三、国际私法对劳动者利益保护
法律选择中对待弱者权利保护具有悠久的历史。20世纪30年代美国国际私法学者凯弗斯(David F.Cavers)倡导“规则选择”和“结果选择”方法之后,公平价值取向已经成为指导国际私法中法律选择的一种重要原则,是立法者制定国际私法规则和法官处理涉外民商事案件的重要考虑因素。国际私法的任务就是要通过公正解决每个案件来达到社会公正的实现。“法律条文应当服从法的原理与法的精神。”国际私法对弱者保护,通过国际私法中的“有利原则”,公共秩序保留以及直接适用强制性规范等原则和制度得以落实。
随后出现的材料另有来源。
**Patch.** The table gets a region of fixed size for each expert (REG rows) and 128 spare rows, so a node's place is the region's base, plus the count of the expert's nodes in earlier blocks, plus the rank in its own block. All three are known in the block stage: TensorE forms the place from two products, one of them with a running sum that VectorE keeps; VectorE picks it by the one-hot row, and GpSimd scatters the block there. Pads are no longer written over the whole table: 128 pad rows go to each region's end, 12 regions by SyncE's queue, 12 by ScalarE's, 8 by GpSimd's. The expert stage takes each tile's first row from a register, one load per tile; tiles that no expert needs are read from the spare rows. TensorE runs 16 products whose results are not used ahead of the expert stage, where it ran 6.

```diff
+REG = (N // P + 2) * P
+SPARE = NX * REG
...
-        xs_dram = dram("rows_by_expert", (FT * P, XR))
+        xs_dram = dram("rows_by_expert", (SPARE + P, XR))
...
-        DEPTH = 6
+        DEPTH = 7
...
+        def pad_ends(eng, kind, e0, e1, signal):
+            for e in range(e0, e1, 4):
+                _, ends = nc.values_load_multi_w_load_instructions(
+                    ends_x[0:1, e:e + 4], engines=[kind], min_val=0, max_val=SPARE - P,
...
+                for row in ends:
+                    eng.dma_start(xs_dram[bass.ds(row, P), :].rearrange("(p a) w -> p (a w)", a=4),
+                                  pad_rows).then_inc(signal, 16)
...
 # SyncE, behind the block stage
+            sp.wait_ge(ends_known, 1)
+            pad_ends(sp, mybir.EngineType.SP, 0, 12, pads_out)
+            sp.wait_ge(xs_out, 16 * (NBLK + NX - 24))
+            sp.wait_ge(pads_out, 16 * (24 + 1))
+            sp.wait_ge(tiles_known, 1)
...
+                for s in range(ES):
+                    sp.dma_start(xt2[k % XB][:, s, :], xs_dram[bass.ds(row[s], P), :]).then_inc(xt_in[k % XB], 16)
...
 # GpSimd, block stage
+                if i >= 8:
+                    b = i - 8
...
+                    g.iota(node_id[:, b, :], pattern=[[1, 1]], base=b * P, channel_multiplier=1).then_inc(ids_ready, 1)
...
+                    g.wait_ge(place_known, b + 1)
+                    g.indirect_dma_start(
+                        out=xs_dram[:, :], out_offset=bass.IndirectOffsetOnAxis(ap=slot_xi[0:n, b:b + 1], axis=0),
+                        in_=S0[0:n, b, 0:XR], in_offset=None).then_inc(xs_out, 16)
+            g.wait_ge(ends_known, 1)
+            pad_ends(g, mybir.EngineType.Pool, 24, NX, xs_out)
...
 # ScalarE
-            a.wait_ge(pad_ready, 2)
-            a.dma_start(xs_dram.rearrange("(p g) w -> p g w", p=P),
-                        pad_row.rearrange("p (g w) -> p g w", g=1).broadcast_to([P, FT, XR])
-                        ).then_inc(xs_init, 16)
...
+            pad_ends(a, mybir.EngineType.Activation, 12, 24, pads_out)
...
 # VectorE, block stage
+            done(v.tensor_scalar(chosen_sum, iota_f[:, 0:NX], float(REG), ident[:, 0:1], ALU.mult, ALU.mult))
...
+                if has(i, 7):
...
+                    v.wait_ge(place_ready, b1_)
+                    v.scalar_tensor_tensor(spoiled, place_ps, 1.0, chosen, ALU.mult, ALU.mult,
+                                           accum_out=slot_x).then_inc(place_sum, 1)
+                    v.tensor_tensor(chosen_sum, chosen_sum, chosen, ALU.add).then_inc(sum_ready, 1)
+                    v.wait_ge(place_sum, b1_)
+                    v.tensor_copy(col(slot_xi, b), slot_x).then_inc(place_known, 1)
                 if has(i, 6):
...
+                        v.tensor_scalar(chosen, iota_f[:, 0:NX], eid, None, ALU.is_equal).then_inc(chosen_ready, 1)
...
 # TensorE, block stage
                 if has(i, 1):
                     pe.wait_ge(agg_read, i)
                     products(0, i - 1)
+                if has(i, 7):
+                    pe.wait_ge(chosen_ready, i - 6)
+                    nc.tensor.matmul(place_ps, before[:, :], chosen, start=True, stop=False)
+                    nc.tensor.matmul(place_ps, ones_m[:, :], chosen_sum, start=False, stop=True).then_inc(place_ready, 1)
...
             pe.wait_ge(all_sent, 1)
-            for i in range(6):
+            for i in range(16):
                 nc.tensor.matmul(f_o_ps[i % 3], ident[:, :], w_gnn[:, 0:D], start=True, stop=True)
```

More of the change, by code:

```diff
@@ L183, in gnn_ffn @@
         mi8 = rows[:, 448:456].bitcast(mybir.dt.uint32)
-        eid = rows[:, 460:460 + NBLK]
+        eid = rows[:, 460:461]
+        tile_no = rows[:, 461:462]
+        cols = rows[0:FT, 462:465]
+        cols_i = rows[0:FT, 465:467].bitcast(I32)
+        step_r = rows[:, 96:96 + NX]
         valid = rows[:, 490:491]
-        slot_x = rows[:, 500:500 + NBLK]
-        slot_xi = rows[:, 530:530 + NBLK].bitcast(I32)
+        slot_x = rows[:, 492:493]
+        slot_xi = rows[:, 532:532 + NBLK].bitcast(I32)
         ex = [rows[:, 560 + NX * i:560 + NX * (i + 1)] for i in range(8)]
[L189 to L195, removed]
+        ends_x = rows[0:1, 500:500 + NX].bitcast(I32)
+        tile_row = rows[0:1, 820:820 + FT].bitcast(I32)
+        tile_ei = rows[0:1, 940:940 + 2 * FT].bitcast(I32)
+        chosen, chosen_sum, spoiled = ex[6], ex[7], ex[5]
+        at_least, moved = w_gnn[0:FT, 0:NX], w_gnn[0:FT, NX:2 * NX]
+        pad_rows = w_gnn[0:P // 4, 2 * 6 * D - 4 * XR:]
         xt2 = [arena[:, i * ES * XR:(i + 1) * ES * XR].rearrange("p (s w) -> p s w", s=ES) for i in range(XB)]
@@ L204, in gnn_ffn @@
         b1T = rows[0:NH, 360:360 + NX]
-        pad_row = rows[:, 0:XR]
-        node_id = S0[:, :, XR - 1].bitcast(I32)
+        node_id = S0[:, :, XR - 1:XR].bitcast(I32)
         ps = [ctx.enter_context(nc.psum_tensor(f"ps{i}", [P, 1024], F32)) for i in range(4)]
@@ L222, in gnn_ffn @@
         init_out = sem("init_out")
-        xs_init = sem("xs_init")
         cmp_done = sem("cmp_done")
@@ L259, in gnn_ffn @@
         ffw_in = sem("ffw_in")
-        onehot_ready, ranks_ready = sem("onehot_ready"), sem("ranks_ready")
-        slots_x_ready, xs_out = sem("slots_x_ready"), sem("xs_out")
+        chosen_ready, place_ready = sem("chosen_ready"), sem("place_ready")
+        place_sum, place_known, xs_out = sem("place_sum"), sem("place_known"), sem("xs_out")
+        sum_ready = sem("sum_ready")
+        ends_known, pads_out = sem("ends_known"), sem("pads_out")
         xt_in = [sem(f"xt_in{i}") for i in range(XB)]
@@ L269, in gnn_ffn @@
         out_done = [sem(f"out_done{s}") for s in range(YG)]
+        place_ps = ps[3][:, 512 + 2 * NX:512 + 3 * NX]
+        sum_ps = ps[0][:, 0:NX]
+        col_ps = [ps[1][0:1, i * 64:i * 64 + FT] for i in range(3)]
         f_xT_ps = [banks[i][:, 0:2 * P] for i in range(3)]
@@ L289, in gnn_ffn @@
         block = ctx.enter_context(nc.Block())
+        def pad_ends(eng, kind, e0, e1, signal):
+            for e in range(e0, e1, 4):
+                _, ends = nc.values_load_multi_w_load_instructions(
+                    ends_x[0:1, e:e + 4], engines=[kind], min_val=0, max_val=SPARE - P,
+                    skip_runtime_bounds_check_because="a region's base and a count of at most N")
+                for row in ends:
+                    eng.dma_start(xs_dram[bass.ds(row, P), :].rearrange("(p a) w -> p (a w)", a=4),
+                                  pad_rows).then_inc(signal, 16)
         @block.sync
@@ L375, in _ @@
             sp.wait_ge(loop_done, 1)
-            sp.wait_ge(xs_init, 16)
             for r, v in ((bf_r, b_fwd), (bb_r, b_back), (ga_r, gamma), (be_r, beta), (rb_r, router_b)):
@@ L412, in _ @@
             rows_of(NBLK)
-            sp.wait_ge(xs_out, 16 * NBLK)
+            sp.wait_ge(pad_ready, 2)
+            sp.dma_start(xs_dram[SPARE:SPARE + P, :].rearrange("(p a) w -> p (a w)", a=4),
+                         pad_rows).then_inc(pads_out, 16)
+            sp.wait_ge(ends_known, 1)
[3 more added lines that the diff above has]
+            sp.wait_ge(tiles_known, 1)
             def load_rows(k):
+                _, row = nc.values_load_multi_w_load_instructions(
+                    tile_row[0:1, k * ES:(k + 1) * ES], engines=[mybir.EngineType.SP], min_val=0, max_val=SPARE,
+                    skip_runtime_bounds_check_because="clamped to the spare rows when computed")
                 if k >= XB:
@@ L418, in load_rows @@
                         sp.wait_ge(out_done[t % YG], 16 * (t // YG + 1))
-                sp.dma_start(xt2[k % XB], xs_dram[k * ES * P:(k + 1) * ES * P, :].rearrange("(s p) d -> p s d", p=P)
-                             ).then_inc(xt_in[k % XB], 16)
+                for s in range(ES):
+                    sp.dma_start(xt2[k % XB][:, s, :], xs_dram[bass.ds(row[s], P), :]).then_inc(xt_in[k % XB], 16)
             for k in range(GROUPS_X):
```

[95]
劳动者受聘往往通过劳动合同来实现,雇主往往会在格式化的劳动合同中约定,使劳动合同适用有利于雇主的法律,从而使得雇主的某些责任得到预先排除或者减轻。为了改变这种不合理的现象,有关保护劳动者的立法,往往采取倾斜保护政策。这种对劳动者特殊的倾斜政策,体现在冲突法制度中对意思自治的限制、强制性规范的适用等各方面。现代世界各国法律制度均有这种保护的政策的体现,即无论适用于劳动合同的准据法是什么,必须考虑有关劳动者保护的强制性规则。
(一)欧洲国家
1.国内法律制度——在法律选择中适用强制性规范对工人保护
1986年德国《国际私法》第30条规定:“(1)在雇佣合同中,当事人选择法律时不得取消雇佣合同所依据的法律中保护雇员的强制规定,当事人没有作出选择的,适用本条第2条的规定。(2)在无法律选择情况下,雇佣合同适用下述国家的法律……”
1987年瑞士《关于国际私法的联邦法令》专门规定了劳动合同的法律适用问题,即民法中用来保护合同中弱方当事人的强制性条款,例如保护雇员人格和独立的条款,可以被视为公共秩序,即使当事人之间的关系由外国法律支配时,也应适用。该法令还明确规定了瑞士法律中强制性条款的效力,即根据这些强制性条款所要实现的特定目标,无论该法令指引的国内法是什么,它们必须予以适用。[96]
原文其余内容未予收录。